Weekes puts NHL career on hold
Former Devils goalie excited to work at 2nd job as game analyst
If none of the NHL's 30 teams show Kevin Weekes the money, the veteran goaltender will happily work on his skills behind the mic.
An unrestricted free agent, the 34-year-old Weekes failed to receive a legitimate contract offer over the summer and subsequently signed a one-year contract with Hockey Night in Canada.
Weekes, who will continue working as an analyst with the NHL Network, is thrilled to be part of HNIC, which he said drew him to the game in his childhood years.
"Growing up here [in Toronto], Hockey Night in Canada is the main stage, where our game is concerned," Weekes told CBCSports.ca on Thursday.
"I don't look at this as a default move, but a move forward. I definitely want to do [TV broadcasting] as a second career."

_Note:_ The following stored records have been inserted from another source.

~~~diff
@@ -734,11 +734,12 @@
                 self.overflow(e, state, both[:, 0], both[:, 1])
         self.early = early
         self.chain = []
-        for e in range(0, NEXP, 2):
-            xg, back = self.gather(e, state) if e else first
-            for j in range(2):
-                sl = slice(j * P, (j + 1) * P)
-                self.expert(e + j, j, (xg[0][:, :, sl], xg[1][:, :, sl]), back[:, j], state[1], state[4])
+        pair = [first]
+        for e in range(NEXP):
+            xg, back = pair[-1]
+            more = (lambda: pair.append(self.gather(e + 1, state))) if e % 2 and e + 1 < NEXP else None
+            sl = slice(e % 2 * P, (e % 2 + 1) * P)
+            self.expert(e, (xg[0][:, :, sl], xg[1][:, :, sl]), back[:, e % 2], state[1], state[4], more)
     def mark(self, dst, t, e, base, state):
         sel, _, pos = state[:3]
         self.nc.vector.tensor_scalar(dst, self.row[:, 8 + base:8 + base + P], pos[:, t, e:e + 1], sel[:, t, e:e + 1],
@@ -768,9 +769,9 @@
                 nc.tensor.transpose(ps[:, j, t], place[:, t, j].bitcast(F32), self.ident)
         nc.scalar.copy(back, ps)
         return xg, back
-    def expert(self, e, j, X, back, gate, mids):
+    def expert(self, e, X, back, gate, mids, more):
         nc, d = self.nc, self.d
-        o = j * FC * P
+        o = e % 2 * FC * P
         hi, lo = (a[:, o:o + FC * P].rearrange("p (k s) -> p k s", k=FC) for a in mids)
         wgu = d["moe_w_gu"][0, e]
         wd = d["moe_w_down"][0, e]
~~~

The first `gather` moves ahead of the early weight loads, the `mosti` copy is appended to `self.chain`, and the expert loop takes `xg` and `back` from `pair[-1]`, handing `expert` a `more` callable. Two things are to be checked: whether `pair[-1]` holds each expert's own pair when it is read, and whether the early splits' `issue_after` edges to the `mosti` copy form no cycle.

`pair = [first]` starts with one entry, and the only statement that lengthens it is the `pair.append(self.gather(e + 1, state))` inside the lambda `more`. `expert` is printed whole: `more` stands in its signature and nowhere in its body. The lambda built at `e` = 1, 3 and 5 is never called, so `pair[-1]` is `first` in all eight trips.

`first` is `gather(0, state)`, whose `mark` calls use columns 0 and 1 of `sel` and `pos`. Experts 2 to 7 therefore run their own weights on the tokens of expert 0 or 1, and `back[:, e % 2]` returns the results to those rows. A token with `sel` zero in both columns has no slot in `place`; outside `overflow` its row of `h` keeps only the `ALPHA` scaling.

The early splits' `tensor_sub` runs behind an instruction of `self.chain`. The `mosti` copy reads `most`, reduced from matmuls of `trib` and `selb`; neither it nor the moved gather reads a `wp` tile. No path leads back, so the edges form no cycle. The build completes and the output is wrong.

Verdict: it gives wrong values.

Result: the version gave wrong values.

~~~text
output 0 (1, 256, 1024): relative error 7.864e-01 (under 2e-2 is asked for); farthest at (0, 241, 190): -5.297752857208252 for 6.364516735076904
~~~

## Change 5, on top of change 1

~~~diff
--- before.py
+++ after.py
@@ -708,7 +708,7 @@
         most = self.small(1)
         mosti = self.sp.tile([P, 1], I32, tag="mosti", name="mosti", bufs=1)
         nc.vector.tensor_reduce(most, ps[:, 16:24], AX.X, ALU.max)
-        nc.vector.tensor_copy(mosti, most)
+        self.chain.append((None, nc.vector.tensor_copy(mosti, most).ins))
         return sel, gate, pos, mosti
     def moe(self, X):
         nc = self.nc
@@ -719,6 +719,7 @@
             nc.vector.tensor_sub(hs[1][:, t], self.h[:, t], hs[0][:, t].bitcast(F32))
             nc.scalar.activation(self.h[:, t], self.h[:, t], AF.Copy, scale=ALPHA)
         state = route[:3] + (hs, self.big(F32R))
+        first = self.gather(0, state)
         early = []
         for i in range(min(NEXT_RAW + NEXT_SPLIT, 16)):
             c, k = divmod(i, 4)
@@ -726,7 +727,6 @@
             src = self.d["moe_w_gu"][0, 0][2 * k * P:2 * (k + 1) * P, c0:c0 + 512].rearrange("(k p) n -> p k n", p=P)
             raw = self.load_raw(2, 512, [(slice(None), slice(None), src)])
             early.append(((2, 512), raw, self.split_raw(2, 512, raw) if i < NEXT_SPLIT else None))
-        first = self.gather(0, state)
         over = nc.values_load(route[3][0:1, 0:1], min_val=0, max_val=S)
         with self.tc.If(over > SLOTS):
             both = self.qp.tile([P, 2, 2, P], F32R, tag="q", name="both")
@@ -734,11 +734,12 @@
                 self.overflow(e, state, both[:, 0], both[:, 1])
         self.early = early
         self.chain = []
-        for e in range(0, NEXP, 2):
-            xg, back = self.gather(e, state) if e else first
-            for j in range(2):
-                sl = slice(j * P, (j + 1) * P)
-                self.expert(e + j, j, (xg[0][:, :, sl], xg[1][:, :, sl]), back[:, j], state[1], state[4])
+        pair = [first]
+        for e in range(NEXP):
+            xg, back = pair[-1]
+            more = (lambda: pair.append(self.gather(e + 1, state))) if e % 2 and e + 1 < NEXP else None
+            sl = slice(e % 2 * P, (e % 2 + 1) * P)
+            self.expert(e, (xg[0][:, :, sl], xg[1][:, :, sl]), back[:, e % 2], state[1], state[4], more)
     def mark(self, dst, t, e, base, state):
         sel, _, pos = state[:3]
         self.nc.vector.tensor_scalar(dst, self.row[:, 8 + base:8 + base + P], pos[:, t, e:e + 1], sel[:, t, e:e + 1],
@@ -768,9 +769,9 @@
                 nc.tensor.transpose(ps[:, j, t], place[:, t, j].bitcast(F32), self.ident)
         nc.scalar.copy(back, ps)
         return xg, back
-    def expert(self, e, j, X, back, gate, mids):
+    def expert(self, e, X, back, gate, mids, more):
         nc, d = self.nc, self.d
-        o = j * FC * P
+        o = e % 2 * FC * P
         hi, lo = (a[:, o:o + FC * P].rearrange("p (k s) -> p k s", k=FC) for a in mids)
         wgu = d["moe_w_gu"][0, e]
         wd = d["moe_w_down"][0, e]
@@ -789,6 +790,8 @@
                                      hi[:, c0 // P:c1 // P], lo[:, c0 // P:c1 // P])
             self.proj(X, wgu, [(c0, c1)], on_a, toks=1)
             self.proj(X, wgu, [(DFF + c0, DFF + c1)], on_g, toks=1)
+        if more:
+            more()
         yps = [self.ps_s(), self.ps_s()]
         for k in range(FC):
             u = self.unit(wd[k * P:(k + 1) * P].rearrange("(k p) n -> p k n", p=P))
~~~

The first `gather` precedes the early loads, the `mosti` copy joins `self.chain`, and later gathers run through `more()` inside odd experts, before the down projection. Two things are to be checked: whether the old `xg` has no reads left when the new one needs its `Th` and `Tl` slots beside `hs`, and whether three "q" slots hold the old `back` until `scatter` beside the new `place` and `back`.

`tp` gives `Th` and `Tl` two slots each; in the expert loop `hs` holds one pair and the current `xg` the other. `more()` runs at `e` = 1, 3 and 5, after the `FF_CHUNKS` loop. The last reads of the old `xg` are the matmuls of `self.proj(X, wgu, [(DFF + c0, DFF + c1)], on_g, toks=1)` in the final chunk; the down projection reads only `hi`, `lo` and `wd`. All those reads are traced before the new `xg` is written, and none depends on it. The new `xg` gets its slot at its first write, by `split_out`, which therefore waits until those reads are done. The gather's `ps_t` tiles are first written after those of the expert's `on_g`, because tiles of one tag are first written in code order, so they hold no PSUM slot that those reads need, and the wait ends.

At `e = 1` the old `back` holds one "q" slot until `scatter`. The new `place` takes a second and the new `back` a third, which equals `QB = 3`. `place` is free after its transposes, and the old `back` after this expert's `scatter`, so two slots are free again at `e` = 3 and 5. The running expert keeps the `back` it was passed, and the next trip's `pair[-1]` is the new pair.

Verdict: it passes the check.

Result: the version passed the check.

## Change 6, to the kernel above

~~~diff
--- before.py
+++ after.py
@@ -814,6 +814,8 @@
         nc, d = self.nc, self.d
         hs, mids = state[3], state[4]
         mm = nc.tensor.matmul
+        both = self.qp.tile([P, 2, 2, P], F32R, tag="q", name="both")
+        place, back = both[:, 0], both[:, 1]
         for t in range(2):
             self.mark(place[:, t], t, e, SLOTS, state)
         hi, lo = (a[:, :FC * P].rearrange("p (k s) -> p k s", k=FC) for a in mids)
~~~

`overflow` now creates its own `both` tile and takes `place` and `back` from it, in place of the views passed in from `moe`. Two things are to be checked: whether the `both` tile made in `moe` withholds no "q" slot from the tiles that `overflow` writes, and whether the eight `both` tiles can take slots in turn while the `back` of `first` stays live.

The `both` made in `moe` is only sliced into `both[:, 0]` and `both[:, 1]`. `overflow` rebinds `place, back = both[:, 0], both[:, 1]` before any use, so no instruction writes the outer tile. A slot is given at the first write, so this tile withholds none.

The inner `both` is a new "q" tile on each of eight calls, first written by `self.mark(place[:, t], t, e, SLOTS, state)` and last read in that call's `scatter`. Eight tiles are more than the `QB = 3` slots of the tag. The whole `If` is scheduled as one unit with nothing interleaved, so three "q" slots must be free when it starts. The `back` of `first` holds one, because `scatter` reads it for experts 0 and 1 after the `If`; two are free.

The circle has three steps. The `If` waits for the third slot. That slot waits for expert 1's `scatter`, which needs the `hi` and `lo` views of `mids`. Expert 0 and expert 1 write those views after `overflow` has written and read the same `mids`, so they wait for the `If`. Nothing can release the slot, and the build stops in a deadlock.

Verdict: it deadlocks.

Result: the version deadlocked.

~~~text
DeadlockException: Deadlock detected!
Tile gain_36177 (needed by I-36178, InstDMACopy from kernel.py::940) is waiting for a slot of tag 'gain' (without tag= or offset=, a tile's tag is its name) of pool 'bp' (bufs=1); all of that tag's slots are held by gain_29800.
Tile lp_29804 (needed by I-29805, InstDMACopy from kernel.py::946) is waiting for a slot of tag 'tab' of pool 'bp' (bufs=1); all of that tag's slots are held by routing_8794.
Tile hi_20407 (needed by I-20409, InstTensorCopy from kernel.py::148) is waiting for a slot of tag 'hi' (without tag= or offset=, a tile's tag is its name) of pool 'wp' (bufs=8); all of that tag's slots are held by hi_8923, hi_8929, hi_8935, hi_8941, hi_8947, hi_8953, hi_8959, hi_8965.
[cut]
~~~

Weekes would seriously consider an offer to return to the NHL, but it would have to be a signficant, in terms of market value and playing opportunity.
Puck drops Oct. 1
Hockey Night In Canada on CBC returns Oct. 1 with live coverage of Montreal at Toronto (7 p.m. ET) and Vancouver at Calgary (10 p.m. ET).
Two nights later, HNIC broadcasts a Saturday triple-header featuring St. Louis at Detroit (3 p.m. ET) followed by Scotiabank Hockey Tonight (6:30 p.m. ET) and three regional games — Toronto at Washington, Montreal at Buffalo, Ottawa at Rangers — and Calgary at Edmonton (10 p.m. ET).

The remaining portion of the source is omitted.